Sendo assim, partindo desta breve introdução, salienta-se a importância de estudar os componentes do self-sexual na realidade brasileira. O presente estudo objetiva investigar os componentes do self-sexual (autoestima corporal-sexual, sensação de direito a receber prazer sexual de si mesmo(a), sensação de direito a receber prazer sexual do(a) parceiro(a), autoeficácia para alcançar o prazer sexual, autorreflexão sexual) na população de jovens adultos (18 a 30 anos) brasileiros e as suas associações com a autoestima e satisfação com a vida.
Método
A presente pesquisa apresenta delineamento quantitativo, descritivo e transversal.
Participantes
Participaram desse estudo 1380 residentes brasileiros de 18 a 30 anos de idade. Eles foram divididos em seis subgrupos: mulheres heterossexuais (MulheresHéteras) (n = 866); mulheres homossexuais (MulheresHomo) (n=36); mulheres bissexuais (MulheresBi) (n=174); homens heterossexuais (HomensHéteros) (n=227); homens homossexuais (HomensHomo) (n=42) e homens bissexuais (HomensBi) (n=22). Os indivíduos de orientações sexuais não-binárias, assim como todos que não se identificaram como cisgênero, foram excluídos de qualquer comparação ou correlação devido à baixa representatividade na amostra (menos de 1%). 53.8 % se identificaram como estudantes e 42.5 % possuíam o Ensino Superior em andamento. 50.3 % dos participantes responderam possuir alguma religião e 30.7 % se declararam como cristãos, católicos e/ou protestantes. 96.7 % relataram já terem tido uma experiência sexual. O sujeito não ter experienciado uma relação sexual com o outro não o desqualifica de ter seu self-sexual analisado, posto que se refere a um constructo pessoal introspectivo, contemplando sensações e percepções dele próprio enquanto agente/objeto sexual dentro da sociedade.
Instrumentos
Questionário de dados sociodemográficos elaborado para o presente estudo
O questionário consistia de 21 perguntas para definição das seguintes variáveis: idade, localização, identidade de gênero, cor-de-pele, ocupação, profissão, com quem reside, renda individual e familiar, escolaridade própria e dos pais, orientação sexual, experiência passada e presente de relações sexuais (práticas sexuais acompanhadas) e de relacionamentos amorosos estáveis.

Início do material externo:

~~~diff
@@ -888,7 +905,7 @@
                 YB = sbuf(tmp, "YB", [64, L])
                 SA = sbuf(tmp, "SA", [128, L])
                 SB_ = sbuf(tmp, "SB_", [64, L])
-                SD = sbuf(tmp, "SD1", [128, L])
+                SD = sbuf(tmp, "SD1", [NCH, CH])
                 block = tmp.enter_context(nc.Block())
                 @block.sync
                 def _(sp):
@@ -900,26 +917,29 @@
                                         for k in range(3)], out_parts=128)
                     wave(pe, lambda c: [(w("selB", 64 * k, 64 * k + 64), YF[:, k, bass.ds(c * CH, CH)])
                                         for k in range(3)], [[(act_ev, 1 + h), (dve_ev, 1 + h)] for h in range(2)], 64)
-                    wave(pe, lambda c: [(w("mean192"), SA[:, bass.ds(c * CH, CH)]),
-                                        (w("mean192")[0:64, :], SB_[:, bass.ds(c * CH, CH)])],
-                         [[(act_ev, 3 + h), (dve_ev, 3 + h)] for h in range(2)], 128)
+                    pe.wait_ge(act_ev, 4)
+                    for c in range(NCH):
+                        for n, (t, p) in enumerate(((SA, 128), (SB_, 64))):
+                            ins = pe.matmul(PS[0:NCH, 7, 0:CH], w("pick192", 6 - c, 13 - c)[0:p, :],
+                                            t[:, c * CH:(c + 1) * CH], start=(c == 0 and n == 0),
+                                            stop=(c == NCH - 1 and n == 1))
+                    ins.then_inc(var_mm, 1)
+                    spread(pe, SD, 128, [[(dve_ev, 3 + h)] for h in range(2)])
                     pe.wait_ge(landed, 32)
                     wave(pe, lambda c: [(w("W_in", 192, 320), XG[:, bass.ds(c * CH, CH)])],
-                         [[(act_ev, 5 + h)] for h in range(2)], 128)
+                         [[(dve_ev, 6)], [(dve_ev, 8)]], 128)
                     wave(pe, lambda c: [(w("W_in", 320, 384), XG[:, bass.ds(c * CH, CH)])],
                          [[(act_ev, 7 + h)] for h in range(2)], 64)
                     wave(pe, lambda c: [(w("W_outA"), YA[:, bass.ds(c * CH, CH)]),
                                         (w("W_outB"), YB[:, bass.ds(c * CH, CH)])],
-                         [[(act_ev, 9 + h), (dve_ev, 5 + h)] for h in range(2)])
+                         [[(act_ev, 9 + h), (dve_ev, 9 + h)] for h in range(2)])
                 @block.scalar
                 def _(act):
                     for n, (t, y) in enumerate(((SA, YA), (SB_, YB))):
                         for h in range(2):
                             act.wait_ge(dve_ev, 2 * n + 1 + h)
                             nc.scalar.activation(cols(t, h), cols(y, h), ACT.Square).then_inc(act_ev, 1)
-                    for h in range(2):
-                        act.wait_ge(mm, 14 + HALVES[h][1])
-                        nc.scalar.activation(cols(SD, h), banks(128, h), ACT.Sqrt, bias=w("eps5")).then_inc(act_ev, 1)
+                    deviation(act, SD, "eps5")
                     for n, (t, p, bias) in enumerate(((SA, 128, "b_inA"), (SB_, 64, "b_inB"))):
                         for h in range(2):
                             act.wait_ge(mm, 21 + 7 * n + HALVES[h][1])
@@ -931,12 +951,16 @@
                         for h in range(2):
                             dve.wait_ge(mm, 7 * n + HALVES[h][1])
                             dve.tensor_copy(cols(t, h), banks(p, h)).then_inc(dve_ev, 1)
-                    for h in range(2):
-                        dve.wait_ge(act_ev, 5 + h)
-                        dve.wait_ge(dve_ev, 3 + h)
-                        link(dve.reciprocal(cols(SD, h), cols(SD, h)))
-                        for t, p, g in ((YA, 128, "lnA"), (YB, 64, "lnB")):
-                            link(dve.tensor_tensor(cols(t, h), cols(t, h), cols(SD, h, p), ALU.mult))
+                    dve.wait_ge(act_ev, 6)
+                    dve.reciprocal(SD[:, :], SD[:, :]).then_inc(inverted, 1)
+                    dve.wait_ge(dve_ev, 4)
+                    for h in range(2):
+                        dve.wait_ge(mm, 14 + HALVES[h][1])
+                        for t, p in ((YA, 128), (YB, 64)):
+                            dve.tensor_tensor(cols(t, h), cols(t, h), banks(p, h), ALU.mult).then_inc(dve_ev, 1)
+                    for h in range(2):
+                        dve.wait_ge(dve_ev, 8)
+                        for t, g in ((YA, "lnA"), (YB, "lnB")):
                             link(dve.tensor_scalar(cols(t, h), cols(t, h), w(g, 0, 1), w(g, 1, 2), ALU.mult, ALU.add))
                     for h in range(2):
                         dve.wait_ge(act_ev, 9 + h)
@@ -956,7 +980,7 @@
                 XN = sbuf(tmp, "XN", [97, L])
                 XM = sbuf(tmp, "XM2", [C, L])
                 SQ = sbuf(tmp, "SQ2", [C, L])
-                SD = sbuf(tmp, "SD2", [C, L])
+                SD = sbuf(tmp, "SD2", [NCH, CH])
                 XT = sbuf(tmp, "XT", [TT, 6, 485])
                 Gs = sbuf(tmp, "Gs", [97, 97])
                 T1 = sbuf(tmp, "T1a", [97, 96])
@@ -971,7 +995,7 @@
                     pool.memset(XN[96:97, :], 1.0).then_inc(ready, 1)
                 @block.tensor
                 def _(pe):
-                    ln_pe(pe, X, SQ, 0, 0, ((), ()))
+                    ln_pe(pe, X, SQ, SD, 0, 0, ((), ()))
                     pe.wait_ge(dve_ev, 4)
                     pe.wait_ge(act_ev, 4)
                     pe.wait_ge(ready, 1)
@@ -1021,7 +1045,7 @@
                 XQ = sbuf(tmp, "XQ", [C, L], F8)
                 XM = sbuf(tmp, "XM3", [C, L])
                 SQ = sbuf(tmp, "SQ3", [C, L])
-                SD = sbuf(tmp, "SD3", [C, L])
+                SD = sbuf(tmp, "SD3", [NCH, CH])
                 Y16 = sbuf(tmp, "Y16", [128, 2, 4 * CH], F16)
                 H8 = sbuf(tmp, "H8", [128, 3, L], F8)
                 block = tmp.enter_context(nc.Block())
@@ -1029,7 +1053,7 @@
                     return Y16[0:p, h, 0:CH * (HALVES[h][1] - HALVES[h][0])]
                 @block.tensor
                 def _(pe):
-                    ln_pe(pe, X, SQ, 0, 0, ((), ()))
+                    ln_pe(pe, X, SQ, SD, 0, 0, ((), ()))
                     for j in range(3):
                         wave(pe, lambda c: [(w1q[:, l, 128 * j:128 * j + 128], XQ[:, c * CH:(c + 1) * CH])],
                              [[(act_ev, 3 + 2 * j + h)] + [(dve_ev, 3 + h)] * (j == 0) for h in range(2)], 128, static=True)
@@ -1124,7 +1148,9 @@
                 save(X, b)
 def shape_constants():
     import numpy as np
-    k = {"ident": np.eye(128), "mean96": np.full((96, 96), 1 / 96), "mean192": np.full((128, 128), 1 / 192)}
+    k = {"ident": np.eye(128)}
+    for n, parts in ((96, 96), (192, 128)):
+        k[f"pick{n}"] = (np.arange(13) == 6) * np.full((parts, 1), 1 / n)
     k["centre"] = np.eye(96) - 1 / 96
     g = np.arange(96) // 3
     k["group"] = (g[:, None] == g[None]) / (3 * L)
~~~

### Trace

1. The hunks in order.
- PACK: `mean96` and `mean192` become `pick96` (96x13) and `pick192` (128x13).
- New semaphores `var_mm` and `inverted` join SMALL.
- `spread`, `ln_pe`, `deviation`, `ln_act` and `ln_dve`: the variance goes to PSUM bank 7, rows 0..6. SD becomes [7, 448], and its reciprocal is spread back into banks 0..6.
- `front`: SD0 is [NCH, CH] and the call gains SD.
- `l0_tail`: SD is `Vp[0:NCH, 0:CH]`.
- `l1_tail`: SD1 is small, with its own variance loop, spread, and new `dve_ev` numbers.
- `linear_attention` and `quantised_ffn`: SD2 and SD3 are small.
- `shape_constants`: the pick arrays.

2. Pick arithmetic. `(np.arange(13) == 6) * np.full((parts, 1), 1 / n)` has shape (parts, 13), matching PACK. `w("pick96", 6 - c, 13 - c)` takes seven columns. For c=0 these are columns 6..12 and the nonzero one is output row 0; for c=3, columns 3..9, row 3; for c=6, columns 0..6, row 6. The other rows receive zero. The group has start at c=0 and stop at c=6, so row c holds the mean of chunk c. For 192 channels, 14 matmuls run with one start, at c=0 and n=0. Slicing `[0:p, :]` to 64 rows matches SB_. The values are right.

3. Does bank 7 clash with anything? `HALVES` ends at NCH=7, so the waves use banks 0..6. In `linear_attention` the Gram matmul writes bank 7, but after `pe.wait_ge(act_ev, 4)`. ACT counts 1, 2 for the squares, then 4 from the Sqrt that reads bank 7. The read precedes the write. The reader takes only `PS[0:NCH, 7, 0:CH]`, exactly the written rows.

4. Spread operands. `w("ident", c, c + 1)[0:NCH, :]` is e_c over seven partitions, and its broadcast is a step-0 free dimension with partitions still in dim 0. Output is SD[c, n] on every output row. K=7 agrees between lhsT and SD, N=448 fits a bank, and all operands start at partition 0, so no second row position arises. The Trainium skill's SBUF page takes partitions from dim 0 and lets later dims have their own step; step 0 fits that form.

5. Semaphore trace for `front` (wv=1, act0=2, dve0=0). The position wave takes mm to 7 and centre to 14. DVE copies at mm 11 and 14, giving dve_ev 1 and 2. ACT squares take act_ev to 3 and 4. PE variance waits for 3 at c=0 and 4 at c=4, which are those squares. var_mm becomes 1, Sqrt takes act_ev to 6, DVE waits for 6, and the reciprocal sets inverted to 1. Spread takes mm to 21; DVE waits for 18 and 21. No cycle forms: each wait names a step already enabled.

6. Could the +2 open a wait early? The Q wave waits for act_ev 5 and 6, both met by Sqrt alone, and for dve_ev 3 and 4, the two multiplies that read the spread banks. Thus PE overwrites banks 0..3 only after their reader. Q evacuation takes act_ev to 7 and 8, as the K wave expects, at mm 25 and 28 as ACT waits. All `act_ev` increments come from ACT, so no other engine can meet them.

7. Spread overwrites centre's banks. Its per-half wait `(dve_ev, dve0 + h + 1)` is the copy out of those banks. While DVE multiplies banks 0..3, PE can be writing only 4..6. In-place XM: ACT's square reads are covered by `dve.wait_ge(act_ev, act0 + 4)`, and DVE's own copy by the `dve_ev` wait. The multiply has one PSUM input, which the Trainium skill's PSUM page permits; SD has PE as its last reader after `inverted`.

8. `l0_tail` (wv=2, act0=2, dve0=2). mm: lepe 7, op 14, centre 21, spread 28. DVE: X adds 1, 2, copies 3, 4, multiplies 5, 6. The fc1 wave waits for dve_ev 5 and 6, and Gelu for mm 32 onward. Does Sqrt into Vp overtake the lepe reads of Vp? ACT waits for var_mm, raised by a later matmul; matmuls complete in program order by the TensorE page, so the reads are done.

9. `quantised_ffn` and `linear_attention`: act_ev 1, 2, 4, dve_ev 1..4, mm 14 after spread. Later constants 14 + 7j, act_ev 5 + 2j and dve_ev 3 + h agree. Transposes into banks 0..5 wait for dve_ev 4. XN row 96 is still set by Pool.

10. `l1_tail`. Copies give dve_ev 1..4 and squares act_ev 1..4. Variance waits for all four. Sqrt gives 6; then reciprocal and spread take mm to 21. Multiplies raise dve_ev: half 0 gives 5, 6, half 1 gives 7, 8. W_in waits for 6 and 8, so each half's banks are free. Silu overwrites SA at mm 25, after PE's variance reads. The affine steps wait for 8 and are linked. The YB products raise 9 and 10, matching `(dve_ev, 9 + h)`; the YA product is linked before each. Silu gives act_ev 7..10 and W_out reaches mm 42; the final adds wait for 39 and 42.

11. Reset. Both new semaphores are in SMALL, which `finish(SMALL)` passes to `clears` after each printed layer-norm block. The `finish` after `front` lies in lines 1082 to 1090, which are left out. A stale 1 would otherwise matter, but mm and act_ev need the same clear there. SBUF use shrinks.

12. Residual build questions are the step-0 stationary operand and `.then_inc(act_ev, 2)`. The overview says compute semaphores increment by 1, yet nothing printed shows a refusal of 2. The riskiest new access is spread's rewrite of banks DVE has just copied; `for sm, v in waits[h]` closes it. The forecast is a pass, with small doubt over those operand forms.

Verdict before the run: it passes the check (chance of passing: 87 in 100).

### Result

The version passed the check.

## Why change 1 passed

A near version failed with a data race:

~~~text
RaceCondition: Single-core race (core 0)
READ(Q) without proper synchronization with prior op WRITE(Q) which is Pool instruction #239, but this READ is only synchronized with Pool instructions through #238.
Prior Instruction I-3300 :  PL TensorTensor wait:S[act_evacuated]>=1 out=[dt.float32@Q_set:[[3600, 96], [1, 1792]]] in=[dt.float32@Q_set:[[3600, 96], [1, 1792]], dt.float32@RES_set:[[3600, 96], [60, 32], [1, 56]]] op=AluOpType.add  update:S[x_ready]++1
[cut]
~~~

Inventário de Self-Sexual (ISS)
A tradução que foi concebida para este estudo foi baseada no Male Sexual Subjectivity Inventory - Mssi (Zimmer-Gembeck & French, 2016). Para o presente estudo, foi realizada uma tradução e adaptação linguística. A adaptação do questionário para a língua portuguesa foi realizada utilizando tradução reversa. O processo de tradução foi realizado por cinco psicólogos fluentes em português e inglês. As perguntas do questionário foram então retrotraduzidas para o inglês por dois psicólogos bilíngues com histórico de residência em países anglófonos. No que tange à análise de conteúdo e análise aparente, o questionário traduzido foi aplicado em 10 adultos jovens universitários, a fim de verificar o entendimento, a adequação dos itens e conteúdos e a formatação das questões. Sendo assim, nos itens em que houve possibilidade de substituição por expressões que melhor descrevessem o conteúdo, adaptações foram realizadas. A escala se propõe a avaliar a subjetividade sexual com foco em 5 componentes fundamentais: autoestima corporal-sexual, sensação de direito a receber prazer sexual de si mesmo(a), sensação de direito a receber prazer sexual do(a) parceiro(a), autoeficácia para alcançar o prazer sexual e autorreflexão sexual. O ISS é composto de 20 itens, com respostas variando de 1 (discordo totalmente) a 5 (concordo totalmente). Após a inversão das perguntas feitas na forma negativa, os resultados indicam que, quanto maior a pontuação, maior a sensação de atitude e apropriação da própria sexualidade. Avaliando os coeficientes de Alpha Cronbach da escala que deu origem, a Mssi (Zimmer-Gembeck & French, 2016) encontrou 0.78 para autoestima corporal-sexual, 0.83 para sensação de direito a receber prazer sexual de si mesmo(a), 0.72 para sensação de direito a receber prazer sexual do(a) parceiro(a), 0.76 para autoeficácia para alcançar o prazer sexual e 0.73 para autorreflexão sexual, apresentando adequada coerência interna. Para a presente pesquisa, verificaram-se os seguintes Alphas: 0.63 para autoestima corporal-sexual, 0.80 para sensação de direito a receber prazer sexual de si mesmo(a), 0.66 para sensação de direito a receber prazer sexual do(a) parceiro(a), 0.82 para autoeficácia para alcançar o prazer sexual e 0,73 para autorreflexão sexual.
Satisfação com a Vida
A Escala de Satisfação com a Vida foi concebida por Diener, Emmons, Larsen e Griffin (1985) e foi traduzida e adaptada para a população brasileira por Gouveia, Milfont, da Fonseca e de Miranda Coelho (2009). De maneira autoperceptiva, a escala tem como objetivo que o sujeito avalie sua satisfação geral com a vida. Ela contém 5 itens (exemplo: "Em muitas maneiras, minha vida se aproxima aos meus ideais") com respostas variando de 1 (totalmente em desacordo) a 7 (totalmente de acordo). Resultados elevados indicam uma elevada satisfação geral com a vida. Gouveia et al. (2009) encontraram Alpha Cronbach de 0.81 e Silva, do Céu Taveira, Marques e Gouveia (2015) encontraram 0.80 em seu estudo com adolescentes e jovens adultos em Portugal. Para a presente pesquisa, foi encontrado Alpha Cronbach de 0.85.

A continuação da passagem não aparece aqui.